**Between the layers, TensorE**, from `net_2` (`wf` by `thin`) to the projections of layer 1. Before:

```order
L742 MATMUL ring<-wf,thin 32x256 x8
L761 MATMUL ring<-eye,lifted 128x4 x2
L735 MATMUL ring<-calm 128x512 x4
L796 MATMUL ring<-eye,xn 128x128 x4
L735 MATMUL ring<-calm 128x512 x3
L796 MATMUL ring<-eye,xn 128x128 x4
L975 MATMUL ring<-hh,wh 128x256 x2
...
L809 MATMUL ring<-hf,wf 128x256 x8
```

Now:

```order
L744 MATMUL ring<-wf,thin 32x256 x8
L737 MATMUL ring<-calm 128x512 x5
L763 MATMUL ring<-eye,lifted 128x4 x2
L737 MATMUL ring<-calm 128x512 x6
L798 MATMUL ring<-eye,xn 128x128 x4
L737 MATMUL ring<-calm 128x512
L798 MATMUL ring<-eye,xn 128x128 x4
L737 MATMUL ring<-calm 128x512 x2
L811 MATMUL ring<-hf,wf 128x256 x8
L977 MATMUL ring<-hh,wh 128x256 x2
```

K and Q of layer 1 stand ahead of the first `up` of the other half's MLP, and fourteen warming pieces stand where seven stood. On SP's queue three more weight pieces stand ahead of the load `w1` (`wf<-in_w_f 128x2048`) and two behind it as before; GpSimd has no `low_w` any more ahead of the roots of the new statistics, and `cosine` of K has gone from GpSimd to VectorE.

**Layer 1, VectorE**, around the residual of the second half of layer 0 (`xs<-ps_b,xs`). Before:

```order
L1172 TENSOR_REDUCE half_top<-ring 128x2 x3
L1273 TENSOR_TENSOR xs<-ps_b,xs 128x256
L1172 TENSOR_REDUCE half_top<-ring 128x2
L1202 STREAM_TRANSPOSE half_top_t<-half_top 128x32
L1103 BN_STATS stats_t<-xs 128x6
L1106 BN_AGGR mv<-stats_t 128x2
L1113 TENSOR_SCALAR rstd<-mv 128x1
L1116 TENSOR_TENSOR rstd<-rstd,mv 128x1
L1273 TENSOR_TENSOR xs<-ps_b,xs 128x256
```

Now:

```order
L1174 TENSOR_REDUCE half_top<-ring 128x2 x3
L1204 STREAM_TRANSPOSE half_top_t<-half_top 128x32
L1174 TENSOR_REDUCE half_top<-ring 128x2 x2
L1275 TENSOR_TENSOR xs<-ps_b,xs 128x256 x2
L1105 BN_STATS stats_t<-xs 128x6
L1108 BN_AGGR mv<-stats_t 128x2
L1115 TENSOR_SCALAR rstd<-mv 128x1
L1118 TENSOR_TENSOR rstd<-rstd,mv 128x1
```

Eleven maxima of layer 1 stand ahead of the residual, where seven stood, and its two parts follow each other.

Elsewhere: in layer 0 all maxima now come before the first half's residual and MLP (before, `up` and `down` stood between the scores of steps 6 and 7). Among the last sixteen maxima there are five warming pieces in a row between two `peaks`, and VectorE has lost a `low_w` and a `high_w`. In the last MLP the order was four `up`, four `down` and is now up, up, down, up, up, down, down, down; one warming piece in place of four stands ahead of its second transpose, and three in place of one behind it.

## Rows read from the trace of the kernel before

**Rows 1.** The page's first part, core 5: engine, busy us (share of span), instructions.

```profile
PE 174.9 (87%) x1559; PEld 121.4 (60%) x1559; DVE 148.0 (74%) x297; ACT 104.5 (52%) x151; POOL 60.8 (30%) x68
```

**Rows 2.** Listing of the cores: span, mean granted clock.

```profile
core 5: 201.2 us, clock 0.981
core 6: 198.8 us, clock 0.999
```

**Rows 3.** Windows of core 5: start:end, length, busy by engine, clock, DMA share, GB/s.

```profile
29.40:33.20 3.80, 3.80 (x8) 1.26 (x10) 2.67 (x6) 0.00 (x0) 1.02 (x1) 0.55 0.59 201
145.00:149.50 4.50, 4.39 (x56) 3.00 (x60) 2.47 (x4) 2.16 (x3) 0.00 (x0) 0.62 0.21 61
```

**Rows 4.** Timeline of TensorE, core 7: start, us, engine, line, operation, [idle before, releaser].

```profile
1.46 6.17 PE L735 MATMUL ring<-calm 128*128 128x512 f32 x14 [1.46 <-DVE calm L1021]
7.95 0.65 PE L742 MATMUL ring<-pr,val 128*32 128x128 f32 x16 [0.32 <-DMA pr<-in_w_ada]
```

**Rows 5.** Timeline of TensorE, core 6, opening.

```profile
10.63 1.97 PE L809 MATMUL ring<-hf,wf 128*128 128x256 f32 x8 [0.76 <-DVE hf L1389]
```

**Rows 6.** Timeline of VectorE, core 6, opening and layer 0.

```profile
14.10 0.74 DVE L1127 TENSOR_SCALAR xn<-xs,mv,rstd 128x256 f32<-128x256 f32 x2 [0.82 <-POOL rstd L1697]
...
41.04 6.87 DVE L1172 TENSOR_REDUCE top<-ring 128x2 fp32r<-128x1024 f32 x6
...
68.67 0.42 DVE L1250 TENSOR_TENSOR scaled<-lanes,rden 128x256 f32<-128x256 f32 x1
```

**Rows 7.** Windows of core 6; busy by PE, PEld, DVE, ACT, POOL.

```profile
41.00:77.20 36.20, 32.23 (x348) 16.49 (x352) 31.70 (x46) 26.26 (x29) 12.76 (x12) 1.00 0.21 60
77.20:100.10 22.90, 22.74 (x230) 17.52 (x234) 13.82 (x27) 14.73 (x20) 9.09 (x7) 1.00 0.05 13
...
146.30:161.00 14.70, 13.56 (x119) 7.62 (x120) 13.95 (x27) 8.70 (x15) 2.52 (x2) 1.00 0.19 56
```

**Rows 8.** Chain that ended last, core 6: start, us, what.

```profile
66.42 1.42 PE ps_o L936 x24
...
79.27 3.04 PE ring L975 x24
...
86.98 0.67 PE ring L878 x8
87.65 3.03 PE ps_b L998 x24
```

* * *

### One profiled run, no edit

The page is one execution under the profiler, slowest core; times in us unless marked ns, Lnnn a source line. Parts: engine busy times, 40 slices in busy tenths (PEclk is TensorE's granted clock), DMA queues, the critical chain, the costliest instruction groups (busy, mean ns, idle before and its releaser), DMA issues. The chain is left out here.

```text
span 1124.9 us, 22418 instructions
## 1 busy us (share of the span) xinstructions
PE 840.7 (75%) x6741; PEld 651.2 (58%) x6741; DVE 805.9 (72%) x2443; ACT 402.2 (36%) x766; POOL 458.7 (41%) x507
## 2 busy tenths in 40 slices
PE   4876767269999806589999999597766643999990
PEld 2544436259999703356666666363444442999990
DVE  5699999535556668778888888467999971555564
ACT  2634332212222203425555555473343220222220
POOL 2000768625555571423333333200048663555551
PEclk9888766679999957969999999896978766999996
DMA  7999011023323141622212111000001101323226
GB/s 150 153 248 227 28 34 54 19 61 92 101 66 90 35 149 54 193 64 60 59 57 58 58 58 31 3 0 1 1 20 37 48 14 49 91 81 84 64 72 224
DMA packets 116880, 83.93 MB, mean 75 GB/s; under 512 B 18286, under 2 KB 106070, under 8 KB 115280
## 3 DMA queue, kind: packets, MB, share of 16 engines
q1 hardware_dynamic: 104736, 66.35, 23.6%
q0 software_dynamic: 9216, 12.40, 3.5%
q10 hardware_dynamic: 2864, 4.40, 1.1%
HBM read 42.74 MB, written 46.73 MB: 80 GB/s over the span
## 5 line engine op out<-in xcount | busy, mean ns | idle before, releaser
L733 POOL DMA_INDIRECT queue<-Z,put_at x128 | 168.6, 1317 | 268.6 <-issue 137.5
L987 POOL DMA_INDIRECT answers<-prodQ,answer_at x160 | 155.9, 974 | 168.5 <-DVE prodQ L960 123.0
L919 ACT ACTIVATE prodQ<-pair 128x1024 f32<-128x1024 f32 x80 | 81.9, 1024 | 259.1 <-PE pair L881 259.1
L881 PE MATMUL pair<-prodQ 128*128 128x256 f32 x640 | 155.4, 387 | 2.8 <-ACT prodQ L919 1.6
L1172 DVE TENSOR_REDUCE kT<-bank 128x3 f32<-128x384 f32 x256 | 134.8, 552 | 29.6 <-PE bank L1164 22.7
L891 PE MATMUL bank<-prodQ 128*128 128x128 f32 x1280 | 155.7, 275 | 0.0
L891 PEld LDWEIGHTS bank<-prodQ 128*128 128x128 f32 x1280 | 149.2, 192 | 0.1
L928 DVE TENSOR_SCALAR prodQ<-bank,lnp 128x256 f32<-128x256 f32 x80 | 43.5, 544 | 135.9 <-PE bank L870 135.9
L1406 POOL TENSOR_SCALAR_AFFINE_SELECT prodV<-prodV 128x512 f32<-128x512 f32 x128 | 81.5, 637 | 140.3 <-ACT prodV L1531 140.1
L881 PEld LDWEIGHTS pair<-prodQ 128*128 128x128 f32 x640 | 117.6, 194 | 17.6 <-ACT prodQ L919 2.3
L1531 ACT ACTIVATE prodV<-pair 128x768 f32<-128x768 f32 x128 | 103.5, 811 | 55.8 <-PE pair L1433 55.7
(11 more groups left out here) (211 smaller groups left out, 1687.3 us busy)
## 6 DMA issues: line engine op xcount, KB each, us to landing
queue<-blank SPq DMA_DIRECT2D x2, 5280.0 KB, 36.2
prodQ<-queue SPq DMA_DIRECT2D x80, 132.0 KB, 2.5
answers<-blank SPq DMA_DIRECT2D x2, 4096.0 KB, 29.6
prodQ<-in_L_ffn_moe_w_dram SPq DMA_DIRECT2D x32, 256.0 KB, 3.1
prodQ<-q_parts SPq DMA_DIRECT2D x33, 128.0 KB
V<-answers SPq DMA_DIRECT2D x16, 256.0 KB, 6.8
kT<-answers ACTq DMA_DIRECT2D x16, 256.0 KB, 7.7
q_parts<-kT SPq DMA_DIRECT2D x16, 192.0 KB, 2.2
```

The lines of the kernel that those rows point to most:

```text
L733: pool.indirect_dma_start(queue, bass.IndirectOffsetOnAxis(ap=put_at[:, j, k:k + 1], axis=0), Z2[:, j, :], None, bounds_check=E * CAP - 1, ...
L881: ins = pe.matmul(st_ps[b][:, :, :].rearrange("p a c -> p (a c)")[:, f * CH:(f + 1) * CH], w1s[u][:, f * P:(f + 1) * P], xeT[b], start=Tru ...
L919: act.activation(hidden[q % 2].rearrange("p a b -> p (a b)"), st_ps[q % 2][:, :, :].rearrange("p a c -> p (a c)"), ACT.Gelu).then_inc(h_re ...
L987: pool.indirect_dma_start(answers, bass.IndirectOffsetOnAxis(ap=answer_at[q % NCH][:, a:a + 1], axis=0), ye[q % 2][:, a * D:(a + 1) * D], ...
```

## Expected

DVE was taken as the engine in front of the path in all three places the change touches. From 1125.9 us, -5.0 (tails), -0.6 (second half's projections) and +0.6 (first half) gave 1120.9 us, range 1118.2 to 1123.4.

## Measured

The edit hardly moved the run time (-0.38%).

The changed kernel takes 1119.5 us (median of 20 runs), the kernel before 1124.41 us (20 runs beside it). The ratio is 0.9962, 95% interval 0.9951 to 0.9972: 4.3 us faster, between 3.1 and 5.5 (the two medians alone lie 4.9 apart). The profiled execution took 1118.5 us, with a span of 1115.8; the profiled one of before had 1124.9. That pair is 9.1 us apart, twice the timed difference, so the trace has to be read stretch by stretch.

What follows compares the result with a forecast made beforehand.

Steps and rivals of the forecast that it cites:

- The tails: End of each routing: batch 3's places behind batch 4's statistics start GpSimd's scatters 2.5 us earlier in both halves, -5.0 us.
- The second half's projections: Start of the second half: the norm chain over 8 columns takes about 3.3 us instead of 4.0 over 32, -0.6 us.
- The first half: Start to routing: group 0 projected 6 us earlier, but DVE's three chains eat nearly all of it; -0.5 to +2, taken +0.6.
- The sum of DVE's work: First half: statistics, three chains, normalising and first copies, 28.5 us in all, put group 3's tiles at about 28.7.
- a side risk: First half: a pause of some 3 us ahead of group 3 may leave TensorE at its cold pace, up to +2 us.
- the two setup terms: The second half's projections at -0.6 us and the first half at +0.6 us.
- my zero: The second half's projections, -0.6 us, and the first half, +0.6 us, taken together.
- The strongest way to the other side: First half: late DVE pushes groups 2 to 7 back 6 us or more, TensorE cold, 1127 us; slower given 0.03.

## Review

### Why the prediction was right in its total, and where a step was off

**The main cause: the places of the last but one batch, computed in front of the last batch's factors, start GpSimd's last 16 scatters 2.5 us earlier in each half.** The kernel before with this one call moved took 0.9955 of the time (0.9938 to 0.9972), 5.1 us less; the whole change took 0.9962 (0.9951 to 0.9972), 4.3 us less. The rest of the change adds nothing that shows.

→ ASSIGNED TASK: Every line of the data that includes the word "opening" should be copied.

→ RESULT FOR THIS EXERCISE:
**Rows 5.** Timeline of TensorE, core 6, opening.
**Rows 6.** Timeline of VectorE, core 6, opening and layer 0.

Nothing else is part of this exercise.